家里來了陌生人敲門,夏煙雨很害怕,她在這城市里無親無故,丈夫又不在了,能依靠的只有小叔子了。
掛了電話,林舒不顧疲倦,立刻去了林石的家里。
門口果然有幾個社會痞子模樣的人,在不斷的敲門騷擾,林舒不廢話,一腳一個的把他們踹趴下了,他們一看林舒高大強壯的身材,頓時虛了,灰溜溜的要走。
“不打擾了。”
“想走話說清楚了,誰讓你們來的,來干嘛的,說不明白,手指一根一根的給你扭斷了。”
“哎我說我說林石欠錢不還啊,現在人沒了,我得要回錢啊。”
“欠錢”
聽到欠錢兩個字,門突然開了,夏煙雨一臉震驚的站在門口,“你說什么我老公欠債了”
“我已經和他聯系一年了,他一直在慢慢還。”
“不可能。”林舒第一個不信,堂哥繼承了大伯的性格,是個本本分分的人,除了抽煙,酒都是嫂子允許了才喝,他怎么可能欠錢
“我說的是真的。”
“到底怎么回事”
“我把知道的都告訴你們,我說完放我走可以嗎。”
“你快說”
真相,在這一瞬間揭曉了。
一年前,林石用夫妻二人的積蓄,去購買了基金,沒想到不僅全賠進去了,還欠了一筆錢,他不敢讓夏煙雨知道,只能拆了東墻補西墻,結果窟窿越來越大,本就不富裕的小家庭,在一次冒險投資之下,徹底失去了積蓄,變得雪上加霜。
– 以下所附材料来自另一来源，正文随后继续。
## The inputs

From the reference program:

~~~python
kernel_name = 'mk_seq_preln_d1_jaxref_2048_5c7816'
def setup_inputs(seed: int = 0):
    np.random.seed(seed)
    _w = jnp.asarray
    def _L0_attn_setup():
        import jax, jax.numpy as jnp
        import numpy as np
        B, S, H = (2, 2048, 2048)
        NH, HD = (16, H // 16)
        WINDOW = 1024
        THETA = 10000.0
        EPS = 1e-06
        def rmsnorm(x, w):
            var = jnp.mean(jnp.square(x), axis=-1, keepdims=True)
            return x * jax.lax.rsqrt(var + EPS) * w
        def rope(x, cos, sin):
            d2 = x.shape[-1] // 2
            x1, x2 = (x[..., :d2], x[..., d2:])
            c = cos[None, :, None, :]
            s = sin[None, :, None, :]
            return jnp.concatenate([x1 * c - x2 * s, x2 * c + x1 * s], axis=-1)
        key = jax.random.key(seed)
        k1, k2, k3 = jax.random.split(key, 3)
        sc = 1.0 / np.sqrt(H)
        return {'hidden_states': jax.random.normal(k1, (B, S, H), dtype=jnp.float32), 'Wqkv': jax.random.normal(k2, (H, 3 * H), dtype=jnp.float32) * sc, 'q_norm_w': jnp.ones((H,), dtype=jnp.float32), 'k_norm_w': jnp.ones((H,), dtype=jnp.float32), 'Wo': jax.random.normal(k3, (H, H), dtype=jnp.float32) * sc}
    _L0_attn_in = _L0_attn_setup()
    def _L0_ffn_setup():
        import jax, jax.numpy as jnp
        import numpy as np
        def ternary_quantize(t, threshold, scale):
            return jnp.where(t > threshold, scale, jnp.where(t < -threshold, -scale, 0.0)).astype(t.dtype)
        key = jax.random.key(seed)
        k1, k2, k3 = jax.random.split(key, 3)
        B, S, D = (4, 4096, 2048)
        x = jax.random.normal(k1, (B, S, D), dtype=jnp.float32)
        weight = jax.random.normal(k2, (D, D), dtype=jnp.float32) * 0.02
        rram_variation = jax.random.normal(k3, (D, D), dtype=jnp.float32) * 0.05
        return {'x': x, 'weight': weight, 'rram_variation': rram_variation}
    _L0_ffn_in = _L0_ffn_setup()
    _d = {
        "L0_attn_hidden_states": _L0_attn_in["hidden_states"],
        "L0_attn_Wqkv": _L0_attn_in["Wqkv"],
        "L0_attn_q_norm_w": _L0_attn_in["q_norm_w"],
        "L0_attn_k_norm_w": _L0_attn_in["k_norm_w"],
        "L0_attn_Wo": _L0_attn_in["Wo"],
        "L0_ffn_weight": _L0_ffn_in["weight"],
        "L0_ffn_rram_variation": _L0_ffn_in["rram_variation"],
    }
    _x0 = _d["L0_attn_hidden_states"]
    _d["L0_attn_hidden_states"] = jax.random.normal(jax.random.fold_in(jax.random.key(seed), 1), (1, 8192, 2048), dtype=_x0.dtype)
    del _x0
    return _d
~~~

林石為了隱瞞下去,只能和要債的人不斷說情,不斷拖延下去,想辦法補上窟窿,生活就像擠牙膏一樣,強撐了一年,放貸的人終于沒耐心了,催著林石一口氣還完。
大概是沒想到,持續一年的壓力,最后給的太大,讓林石一個想不開,自殺了。
所以這幾個人立刻上門找夏煙雨,怕她也跑路。
“你說的是真的”夏煙雨雙眼通紅,眼淚幾乎要流出來。
那人點點頭,“我何必騙人呢,這些事林石跟我訴苦求情,都告訴我了,讓我們延緩一下,我已經是仁至義盡了。”
夏煙雨震驚的后一步,兩腿一軟跌倒在地,接連的打擊,讓她脆弱不堪。
“嫂子,我扶你去屋里休息。”
“欠的錢怎么辦”
“我來,還有我在呢。”
林舒扶她坐在沙發上,轉身去門外,對那人說道“記下我手機號,以后聯系我,這事我來處理。”
“謝謝兄弟,我們也只是替老板辦事。”
“既然已經延緩一年了,你們為什么突然催的那么急。”這股火,林舒過不去。
“不是我們催,是老板要催,林石欠的那些錢補不上,我們老板說要他賣房子。”
“什么”
林舒猛的一腳,把那人踹下樓梯,“滾。”
房子
普通人一輩子的財產,也不過是一棟房子,如果房子也賣了,那大伯和堂哥兩代人的心血,也就變成一場空了,換做誰都無法接受。
這才是壓死林石的最后一根稻草。
林舒突然明白堂哥為什么自殺了,他無法接受賣房子還債,不僅對不起夏煙雨,也會讓兩代人的奮斗被摧毀,他無法面對這絕望的結局。
莫名的痛苦和悲憤,讓林舒站在門口,緩了許久,才恢復平靜去面對嫂子。
此時夏煙雨坐在沙發上發呆,她才是更難受的,痛上加痛,眼淚止不住的流下來。
“嫂子,我哥他”
“我知道他是為了我好,我們倆的收入很普通,房貸車貸的壓力大,沒什么富裕的日子,就算他是頭腦發熱,把積蓄賠了,我也不會怪他,我真的不怪他我會原諒你哥的,可他不給我機會說這些話了你根本沒告訴我。”
她崩潰的大哭起來,一把抱住林舒,眼淚打濕了衣服,“我既然愿意和他結婚,就不怕過清貧日子,他為什么還要這么傻是我害了他。”
“嫂子,你別這么想。”
“就是我害了他,他一直覺得對不起我,想給我好日子,我給他的壓力太大了。”
她寧愿是自己的錯,也無法接受林石的自殺。
其實夏煙雨根本沒有任何生活上的要求,也從沒給過林石壓力,但她知道,自己愿意和林石結婚,就是一場無形的壓力。
他們倆并不是門當戶對。
“嫂子,是我不好,沒完成你的交代,我早該和我哥好好談一次,他一定會告訴我這些事。”